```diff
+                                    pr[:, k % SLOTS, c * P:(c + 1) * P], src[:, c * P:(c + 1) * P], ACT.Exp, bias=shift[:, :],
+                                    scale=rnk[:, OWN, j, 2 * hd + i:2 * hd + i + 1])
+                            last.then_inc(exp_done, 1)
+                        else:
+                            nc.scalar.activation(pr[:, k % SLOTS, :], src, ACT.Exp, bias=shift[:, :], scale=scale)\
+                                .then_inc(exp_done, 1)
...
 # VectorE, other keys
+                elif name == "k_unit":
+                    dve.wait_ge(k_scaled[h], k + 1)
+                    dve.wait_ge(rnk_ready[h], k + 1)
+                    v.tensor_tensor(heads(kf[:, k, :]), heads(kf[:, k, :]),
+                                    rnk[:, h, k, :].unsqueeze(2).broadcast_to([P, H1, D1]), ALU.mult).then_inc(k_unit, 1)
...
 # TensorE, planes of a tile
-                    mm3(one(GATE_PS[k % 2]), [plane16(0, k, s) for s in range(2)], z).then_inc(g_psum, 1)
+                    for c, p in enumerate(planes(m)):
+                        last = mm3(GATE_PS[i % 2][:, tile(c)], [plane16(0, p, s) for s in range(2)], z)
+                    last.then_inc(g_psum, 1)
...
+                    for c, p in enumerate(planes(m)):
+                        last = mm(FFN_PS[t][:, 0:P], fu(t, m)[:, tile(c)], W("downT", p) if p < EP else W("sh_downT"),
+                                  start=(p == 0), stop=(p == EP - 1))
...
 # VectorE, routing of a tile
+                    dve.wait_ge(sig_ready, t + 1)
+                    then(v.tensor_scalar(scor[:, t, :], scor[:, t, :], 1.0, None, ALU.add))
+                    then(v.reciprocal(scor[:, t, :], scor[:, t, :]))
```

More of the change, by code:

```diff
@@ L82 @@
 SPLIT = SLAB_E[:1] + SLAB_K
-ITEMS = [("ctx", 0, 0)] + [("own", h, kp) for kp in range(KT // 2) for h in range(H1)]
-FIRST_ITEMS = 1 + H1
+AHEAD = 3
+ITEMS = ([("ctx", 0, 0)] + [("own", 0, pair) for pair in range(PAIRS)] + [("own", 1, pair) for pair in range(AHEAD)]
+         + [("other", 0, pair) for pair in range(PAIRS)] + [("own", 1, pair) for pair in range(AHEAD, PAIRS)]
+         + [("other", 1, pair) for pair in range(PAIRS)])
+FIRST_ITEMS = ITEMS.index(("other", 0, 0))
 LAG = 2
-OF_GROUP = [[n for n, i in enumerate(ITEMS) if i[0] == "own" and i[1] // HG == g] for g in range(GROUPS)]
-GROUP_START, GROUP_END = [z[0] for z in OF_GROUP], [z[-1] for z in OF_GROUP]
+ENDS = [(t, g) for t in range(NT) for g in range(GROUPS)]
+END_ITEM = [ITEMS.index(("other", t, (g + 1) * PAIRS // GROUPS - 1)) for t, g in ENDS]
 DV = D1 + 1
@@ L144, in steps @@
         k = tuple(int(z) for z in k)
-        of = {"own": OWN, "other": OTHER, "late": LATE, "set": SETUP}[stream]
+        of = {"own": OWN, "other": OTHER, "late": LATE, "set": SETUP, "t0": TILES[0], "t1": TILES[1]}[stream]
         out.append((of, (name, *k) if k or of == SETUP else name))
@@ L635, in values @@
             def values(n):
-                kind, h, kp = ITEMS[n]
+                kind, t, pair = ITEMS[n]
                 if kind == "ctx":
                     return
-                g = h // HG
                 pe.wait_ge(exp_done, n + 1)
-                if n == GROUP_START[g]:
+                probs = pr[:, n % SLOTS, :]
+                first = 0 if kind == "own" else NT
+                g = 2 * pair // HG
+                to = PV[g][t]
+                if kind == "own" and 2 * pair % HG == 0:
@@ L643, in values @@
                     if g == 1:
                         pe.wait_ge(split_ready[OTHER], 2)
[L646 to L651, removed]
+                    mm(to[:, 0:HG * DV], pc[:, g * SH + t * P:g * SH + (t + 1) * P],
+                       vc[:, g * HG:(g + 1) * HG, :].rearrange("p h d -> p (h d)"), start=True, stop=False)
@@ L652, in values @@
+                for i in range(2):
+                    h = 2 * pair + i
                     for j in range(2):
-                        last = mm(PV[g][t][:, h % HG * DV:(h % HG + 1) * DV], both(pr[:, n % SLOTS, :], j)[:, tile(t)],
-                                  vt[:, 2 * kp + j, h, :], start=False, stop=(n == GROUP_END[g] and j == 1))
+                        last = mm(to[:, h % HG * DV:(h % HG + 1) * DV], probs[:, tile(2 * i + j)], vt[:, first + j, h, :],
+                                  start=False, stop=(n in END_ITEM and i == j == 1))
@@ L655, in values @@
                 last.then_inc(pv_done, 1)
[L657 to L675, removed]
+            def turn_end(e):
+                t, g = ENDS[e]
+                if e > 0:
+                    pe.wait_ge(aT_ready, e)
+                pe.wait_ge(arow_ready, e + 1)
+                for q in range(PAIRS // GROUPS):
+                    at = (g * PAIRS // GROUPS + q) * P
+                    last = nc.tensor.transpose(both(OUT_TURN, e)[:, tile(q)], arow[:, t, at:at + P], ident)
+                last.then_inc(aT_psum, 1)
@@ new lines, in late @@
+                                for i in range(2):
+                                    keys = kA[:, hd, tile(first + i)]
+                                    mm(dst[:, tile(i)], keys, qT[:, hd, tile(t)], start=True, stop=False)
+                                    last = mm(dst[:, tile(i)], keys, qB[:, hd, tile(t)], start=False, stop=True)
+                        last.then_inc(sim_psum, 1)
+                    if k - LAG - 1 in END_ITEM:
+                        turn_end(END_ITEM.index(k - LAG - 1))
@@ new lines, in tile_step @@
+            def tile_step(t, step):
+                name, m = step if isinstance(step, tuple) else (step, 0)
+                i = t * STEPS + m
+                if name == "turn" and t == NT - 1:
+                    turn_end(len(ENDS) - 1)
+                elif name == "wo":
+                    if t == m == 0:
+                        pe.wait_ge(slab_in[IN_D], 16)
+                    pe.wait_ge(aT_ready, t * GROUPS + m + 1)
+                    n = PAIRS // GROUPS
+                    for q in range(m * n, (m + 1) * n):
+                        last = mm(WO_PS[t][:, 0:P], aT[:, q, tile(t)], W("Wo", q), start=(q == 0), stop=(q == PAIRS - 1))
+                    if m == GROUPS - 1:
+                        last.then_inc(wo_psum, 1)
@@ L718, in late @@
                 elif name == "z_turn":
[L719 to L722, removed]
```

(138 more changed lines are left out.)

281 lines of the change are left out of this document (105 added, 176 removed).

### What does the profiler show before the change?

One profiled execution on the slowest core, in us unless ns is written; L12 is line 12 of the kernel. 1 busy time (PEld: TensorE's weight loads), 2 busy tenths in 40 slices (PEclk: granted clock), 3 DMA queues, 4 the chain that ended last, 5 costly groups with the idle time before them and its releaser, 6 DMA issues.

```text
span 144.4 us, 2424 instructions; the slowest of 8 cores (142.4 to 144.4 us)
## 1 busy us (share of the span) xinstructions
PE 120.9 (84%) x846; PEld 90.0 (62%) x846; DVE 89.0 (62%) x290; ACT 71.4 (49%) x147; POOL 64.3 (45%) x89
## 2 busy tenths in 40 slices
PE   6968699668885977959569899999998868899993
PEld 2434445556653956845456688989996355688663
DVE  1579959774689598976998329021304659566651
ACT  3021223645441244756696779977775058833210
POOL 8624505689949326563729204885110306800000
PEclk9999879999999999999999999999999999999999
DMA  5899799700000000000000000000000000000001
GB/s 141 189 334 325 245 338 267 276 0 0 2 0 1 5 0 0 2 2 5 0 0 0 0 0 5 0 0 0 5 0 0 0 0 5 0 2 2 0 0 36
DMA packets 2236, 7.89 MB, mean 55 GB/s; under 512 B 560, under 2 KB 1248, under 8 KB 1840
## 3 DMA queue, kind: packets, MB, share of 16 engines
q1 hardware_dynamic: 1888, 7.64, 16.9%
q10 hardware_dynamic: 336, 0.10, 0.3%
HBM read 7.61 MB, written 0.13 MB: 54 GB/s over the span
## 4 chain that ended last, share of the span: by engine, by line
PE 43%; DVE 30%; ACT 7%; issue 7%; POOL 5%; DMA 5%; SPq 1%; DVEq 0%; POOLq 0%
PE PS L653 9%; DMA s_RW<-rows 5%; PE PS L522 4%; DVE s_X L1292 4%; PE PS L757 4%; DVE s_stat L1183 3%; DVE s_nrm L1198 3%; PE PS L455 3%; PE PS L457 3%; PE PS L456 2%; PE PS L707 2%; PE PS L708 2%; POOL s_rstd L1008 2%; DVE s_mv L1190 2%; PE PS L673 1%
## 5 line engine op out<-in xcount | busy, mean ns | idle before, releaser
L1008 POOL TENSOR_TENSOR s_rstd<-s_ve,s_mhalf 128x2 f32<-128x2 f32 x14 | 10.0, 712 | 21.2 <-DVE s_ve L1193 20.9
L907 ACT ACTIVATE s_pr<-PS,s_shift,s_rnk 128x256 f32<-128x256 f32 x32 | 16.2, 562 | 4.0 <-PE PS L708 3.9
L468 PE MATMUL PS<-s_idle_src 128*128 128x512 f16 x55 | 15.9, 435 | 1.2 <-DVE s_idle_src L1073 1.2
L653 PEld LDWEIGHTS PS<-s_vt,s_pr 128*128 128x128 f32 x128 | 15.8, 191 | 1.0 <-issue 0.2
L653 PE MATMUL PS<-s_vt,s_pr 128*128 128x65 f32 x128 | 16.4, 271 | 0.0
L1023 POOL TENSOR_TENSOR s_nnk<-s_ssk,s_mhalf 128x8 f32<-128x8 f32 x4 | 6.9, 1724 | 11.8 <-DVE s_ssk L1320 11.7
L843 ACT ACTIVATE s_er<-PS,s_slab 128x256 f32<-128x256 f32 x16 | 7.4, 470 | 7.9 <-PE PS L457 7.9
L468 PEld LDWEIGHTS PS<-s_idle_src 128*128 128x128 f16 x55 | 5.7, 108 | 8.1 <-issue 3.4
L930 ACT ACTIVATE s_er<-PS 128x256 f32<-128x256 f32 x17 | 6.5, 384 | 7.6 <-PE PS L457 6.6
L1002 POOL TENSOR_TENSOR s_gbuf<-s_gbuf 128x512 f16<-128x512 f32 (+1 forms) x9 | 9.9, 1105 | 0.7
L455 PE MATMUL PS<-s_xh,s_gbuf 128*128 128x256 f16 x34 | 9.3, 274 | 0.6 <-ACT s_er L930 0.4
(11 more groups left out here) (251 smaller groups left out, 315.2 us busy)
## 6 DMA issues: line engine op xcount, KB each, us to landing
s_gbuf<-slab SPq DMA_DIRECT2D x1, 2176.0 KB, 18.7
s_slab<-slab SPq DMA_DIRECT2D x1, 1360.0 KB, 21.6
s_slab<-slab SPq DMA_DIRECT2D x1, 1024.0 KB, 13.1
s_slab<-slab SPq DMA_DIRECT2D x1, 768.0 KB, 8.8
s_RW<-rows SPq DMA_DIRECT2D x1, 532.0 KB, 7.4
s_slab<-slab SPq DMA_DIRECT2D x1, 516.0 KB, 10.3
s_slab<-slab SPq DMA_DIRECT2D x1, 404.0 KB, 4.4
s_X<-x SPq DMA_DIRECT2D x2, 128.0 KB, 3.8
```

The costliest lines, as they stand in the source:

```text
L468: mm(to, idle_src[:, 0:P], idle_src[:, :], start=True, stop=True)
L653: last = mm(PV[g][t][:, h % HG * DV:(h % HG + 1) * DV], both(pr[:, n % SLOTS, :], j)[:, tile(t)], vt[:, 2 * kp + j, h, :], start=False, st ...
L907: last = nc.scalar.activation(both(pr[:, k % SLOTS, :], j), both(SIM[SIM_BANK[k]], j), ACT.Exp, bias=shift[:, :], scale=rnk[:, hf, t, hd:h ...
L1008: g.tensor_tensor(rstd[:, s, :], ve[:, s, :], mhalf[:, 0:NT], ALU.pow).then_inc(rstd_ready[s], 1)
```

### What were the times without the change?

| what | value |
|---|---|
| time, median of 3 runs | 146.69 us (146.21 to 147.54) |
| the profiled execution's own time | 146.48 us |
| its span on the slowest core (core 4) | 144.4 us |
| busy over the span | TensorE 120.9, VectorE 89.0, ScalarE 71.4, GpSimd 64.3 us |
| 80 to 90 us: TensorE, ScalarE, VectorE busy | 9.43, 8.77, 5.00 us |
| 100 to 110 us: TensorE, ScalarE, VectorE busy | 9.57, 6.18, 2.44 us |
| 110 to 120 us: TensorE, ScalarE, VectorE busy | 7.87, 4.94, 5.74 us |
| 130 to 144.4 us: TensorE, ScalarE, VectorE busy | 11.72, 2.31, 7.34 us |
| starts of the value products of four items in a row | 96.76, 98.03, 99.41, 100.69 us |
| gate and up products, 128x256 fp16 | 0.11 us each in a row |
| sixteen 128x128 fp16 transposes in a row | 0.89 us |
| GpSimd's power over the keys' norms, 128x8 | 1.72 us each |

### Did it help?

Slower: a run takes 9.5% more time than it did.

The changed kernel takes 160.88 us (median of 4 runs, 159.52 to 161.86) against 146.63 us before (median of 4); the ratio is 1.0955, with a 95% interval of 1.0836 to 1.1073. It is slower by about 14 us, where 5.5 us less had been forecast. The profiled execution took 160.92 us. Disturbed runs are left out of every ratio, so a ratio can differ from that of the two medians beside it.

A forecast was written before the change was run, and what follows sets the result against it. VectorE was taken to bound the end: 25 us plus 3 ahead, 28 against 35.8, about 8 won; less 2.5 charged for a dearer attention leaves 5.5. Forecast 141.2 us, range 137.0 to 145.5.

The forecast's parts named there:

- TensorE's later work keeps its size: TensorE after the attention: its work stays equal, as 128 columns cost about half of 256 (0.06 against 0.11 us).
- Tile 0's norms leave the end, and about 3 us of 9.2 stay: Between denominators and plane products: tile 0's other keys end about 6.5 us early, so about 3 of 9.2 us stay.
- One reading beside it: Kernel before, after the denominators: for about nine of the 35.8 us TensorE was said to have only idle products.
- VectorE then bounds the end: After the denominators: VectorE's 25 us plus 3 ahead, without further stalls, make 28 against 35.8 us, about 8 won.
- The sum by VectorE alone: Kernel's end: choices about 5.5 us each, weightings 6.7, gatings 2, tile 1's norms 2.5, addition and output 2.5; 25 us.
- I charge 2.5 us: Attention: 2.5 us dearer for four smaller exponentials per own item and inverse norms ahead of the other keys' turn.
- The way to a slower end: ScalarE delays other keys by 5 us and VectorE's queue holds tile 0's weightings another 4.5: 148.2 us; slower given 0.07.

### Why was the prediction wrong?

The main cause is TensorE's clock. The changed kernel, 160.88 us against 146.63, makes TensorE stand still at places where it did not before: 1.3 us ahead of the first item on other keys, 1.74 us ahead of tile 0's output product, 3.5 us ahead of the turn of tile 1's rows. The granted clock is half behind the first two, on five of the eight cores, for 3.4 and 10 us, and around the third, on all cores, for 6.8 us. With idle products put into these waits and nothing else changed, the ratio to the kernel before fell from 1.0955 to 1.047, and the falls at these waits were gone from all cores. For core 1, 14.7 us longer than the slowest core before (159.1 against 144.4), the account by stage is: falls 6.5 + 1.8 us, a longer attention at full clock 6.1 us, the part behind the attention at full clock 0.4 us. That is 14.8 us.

WHAT THE TASK ASKS ▸ From the entries, copy every line in which the string "probs" can be found.

ANSWER SPACE ▸
+                probs = pr[:, n % SLOTS, :]
+                        last = mm(to[:, h % HG * DV:(h % HG + 1) * DV], probs[:, tile(2 * i + j)], vt[:, first + j, h, :],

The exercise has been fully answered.